With the rift between Captain America and Iron Man, the others have to choose sides. The result is a polarization that builds to conflict and eventually outright battle between the Avengers with both #TeamCap and #TeamIron recruiting new members. Ant-Man, Black Panther, and Spider-Man join in the battle and lay the groundwork for the success of their own franchises.
Ant-Man — which was released last year and grossed almost $200,000,000 — is already off to a good start. Ant-Man brought both his shrinking ability and his odd personality to the battle. It was a pleasure to see him on the screen amidst his fellow Marvel heroes even if he was fighting half of them.
Black Panther is set to come to theaters in 2018, so this was his movie debut. He did not disappoint. Both mysterious and formidable in battle, he brought a new intensity to every scene in which he appeared — both in and out of costume.
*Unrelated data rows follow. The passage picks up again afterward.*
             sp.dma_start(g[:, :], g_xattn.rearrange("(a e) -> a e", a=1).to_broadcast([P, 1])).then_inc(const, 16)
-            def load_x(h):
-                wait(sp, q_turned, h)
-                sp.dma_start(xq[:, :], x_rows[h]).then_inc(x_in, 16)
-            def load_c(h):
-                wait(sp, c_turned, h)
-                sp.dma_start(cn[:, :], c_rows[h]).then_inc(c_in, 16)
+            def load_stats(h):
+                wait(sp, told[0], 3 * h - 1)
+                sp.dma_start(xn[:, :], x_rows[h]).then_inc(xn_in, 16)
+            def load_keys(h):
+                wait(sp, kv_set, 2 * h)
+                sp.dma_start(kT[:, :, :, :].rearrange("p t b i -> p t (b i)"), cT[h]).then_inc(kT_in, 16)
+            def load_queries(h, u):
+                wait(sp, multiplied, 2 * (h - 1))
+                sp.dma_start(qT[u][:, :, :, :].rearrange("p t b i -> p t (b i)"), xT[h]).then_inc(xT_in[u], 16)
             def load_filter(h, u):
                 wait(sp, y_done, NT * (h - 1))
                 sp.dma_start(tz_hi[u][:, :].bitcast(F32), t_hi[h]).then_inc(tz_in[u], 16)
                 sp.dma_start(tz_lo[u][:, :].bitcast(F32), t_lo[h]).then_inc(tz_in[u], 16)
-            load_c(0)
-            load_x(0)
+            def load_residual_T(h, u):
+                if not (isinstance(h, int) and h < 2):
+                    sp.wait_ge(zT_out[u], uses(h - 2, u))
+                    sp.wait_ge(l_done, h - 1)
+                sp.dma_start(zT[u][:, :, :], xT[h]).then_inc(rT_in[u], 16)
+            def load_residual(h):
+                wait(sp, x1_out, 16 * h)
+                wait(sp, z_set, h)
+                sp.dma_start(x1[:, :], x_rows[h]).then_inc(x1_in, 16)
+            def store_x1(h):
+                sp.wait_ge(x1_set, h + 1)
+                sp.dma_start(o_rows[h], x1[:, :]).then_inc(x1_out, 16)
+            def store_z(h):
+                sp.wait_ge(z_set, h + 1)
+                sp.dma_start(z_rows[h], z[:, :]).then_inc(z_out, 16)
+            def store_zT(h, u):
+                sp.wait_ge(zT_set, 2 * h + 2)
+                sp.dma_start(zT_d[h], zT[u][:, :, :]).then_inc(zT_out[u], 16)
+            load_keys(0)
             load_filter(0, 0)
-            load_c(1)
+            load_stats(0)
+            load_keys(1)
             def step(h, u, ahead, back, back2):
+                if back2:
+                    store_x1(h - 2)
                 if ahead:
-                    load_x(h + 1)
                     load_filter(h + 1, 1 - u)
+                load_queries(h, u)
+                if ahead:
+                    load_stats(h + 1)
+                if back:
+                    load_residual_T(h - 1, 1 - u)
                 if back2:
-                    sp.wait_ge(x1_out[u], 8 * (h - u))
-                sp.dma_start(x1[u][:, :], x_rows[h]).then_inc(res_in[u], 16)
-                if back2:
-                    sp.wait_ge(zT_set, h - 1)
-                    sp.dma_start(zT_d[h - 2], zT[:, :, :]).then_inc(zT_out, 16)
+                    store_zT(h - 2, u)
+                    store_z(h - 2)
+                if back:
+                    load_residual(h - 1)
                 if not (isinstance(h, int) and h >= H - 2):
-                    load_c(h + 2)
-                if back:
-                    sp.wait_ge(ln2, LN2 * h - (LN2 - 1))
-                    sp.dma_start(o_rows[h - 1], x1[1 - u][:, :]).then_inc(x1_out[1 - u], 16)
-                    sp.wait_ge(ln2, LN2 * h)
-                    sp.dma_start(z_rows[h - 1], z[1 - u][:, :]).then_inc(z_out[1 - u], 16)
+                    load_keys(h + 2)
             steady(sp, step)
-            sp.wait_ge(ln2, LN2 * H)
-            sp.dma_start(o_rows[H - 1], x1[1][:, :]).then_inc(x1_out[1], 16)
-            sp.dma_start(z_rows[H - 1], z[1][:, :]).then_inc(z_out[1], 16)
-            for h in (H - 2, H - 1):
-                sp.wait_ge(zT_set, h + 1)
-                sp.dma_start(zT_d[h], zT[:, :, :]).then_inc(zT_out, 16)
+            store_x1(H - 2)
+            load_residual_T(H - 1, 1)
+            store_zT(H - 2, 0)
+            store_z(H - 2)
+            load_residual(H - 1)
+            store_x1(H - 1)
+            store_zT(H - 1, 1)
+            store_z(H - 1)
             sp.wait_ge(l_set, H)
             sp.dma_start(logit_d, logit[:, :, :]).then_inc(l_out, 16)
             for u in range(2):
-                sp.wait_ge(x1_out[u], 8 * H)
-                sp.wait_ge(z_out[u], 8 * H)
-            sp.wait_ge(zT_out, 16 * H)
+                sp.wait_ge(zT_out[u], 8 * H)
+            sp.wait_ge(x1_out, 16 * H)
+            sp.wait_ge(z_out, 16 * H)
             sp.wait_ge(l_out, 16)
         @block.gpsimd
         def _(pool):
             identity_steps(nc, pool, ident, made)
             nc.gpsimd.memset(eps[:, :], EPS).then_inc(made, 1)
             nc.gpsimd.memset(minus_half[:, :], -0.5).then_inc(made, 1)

But, at least for me, the best introduction was Spider-Man. Though the web-slinger has had several cinematic reboots, I have never really seen any of them as the Spidey of the comic books I read as a young man. This new iteration nails it. He is young, nerdy, witty, and quirky. In the midst of battle, he delivers powerful blows and awkward banter with the same quick reflexes. The new Spider-Man film is scheduled for release in 2017.
The success of Captain America: Civil War will certainly help determine the direction of future films based on these characters.
Once the characters are assembled and the lines are drawn, the battle that ensues is intense and the cost is as high as the stakes. What the two Avengers teams don’t know is that the catalyst for their Civil War was manufactured for that very purpose. They don’t know what they don’t know because they never tell each other what each of them does know. As a result, they fight each other as the enemy instead of realizing that they have a common enemy who is manipulating events behind the scenes.
And that makes the title of the movie quite apropos. The similarities between this movie and the American “Civil War” are telling. As tempers flair and better judgment is set aside, absolute war becomes the result when — if cooler heads had prevailed — everything could have been worked out. Instead, a behind-the-scenes plan to “bring down an empire” causes those who could and should have stood together for a greater good to fight each other at great cost and no gain.
America’s “Civil War” could have come seven decades before it did if the Constitutional Convention of 1787 had acted as rashly as both the North and the South did in the 1860s. Instead, the delegates at the convention sat down and talked. They compromised. They found workable — if imperfect — solutions. If that spirit had prevailed in the 1860s, America would never have had a “Civil War.”
The real-world post-9/11 and historical elements of Captain America: Civil War, combined with solid script-writing, acting, directing, and production, make it a film worth seeing and discussing.